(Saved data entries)
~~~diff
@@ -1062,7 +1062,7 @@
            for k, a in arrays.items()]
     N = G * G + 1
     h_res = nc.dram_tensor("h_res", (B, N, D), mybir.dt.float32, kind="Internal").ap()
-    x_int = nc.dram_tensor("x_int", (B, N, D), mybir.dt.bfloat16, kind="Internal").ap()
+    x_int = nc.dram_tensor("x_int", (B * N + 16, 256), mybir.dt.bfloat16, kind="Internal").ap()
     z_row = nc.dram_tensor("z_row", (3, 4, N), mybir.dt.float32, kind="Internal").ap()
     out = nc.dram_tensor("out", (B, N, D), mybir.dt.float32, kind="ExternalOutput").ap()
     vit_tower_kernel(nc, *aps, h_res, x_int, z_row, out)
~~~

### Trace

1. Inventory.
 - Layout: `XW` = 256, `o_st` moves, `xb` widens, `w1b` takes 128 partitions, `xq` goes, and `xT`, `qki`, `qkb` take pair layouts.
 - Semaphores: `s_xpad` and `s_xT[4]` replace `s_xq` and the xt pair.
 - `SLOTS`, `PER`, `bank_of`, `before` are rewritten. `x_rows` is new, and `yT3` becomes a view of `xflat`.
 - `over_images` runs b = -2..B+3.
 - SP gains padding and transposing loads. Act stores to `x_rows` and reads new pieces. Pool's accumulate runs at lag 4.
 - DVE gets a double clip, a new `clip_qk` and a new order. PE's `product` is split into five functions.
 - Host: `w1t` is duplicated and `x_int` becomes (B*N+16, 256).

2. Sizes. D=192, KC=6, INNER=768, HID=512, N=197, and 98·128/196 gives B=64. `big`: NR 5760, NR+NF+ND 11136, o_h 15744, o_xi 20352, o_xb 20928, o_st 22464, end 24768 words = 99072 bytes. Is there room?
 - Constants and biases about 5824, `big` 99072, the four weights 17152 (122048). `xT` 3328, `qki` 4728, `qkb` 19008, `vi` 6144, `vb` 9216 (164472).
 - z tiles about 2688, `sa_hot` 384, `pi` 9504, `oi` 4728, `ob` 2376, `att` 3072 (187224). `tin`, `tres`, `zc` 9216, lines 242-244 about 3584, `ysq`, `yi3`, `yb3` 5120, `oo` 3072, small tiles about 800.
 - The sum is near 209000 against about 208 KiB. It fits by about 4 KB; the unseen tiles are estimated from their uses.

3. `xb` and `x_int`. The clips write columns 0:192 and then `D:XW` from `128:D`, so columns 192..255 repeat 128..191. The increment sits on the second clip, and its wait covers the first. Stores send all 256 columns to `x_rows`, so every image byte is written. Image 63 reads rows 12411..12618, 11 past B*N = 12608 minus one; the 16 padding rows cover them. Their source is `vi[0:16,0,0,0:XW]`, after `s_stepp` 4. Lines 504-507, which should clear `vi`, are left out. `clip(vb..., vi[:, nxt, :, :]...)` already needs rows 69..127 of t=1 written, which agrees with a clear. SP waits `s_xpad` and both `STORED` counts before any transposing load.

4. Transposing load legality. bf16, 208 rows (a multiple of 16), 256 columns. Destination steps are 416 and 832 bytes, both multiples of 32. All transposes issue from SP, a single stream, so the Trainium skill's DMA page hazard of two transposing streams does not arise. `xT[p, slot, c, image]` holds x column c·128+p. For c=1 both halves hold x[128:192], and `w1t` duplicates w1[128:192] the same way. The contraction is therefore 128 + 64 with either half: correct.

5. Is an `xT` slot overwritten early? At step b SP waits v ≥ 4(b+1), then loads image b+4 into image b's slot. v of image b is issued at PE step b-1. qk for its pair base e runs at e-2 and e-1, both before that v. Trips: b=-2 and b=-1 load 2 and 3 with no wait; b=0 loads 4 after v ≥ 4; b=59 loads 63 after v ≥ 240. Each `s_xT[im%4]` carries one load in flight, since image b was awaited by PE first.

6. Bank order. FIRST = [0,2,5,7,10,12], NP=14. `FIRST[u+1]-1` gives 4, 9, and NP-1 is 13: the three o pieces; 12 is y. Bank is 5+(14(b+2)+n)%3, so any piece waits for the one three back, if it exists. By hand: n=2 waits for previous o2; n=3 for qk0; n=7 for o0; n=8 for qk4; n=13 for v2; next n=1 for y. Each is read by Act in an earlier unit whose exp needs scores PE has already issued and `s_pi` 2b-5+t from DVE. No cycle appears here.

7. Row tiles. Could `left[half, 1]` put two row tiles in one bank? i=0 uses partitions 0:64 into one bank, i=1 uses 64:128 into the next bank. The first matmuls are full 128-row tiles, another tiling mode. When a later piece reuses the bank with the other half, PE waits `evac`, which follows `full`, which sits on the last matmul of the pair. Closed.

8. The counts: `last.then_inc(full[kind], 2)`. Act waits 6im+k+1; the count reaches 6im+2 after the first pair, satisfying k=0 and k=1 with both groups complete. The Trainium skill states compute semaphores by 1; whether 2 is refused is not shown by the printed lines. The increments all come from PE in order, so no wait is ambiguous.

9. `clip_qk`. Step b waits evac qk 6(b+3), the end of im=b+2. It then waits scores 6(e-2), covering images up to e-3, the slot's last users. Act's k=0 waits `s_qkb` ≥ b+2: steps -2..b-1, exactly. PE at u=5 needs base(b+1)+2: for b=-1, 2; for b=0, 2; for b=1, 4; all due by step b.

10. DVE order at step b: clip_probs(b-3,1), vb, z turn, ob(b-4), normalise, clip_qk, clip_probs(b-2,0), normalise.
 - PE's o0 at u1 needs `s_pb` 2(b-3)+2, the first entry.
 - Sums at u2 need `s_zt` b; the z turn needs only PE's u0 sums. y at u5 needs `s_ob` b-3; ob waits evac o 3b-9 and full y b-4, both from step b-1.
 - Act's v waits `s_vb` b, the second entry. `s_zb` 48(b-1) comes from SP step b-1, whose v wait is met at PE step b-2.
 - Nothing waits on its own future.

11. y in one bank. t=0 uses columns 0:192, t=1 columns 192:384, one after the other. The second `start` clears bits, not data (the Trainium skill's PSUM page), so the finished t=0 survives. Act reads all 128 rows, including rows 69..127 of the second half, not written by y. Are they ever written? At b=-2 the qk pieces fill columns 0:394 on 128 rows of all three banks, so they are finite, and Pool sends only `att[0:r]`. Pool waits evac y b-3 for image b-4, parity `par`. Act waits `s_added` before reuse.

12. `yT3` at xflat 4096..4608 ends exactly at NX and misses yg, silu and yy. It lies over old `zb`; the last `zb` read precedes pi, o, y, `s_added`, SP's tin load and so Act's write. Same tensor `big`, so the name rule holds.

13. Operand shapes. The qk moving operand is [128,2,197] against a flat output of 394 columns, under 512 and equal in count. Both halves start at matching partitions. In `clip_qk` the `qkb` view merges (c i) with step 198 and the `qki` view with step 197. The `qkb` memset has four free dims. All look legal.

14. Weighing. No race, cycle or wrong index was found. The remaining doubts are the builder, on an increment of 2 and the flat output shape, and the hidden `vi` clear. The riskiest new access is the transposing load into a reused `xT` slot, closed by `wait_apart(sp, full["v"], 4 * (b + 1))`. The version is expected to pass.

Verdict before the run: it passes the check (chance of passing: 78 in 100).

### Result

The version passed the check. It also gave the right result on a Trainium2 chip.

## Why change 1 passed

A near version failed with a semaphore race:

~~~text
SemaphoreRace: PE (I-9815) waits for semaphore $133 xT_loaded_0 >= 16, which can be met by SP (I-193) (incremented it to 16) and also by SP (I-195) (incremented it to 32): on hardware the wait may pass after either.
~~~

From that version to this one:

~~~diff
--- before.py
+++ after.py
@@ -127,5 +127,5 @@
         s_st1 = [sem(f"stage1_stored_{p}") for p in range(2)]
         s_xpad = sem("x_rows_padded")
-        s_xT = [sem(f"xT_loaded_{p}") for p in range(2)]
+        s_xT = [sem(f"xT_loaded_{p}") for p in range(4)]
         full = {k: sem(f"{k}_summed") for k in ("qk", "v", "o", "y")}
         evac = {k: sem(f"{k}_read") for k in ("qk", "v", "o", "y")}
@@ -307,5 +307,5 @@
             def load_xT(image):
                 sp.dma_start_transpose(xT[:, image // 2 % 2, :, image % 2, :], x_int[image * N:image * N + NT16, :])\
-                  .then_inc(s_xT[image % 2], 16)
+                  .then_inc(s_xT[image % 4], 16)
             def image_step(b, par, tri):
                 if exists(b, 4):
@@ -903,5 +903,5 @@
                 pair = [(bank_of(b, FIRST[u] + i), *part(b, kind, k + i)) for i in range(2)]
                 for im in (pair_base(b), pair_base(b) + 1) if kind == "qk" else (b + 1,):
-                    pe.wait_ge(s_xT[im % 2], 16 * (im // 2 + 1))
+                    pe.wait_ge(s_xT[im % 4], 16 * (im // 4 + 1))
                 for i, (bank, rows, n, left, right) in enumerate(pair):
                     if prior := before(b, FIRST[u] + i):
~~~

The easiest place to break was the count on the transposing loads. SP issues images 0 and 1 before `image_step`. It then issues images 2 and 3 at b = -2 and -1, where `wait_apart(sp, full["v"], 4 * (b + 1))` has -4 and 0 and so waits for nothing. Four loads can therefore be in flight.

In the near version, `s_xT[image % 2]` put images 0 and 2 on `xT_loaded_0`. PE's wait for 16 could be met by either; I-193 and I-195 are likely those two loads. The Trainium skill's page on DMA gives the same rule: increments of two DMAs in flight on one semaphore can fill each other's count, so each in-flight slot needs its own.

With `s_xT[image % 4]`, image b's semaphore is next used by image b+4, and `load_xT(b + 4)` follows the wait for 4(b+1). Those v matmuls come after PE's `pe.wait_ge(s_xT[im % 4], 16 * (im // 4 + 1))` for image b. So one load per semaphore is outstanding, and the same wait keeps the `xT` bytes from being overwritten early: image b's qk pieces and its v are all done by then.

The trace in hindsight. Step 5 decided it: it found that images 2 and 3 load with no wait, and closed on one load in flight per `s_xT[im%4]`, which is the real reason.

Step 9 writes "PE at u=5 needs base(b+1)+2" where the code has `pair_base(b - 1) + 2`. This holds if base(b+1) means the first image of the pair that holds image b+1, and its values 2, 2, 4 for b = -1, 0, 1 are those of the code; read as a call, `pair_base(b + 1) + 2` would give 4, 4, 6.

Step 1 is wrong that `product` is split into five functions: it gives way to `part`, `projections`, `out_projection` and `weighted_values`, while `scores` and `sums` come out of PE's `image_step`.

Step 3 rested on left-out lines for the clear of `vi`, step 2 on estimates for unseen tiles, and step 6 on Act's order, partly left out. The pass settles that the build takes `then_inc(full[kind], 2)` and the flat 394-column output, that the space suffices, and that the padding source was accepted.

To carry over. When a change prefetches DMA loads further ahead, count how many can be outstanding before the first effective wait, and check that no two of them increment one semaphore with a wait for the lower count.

:: WHAT THE TASK ASKS ::
Take every line above where "exactly" appears and copy it.

:: PROBLEM SOLUTION ::
9. `clip_qk`. Step b waits evac qk 6(b+3), the end of im=b+2. It then waits scores 6(e-2), covering images up to e-3, the slot's last users. Act's k=0 waits `s_qkb` ≥ b+2: steps -2..b-1, exactly. PE at u=5 needs base(b+1)+2: for b=-1, 2; for b=0, 2; for b=1, 4; all due by step b.
12. `yT3` at xflat 4096..4608 ends exactly at NX and misses yg, silu and yy. It lies over old `zb`; the last `zb` read precedes pi, o, y, `s_added`, SP's tin load and so Act's write. Same tensor `big`, so the name rule holds.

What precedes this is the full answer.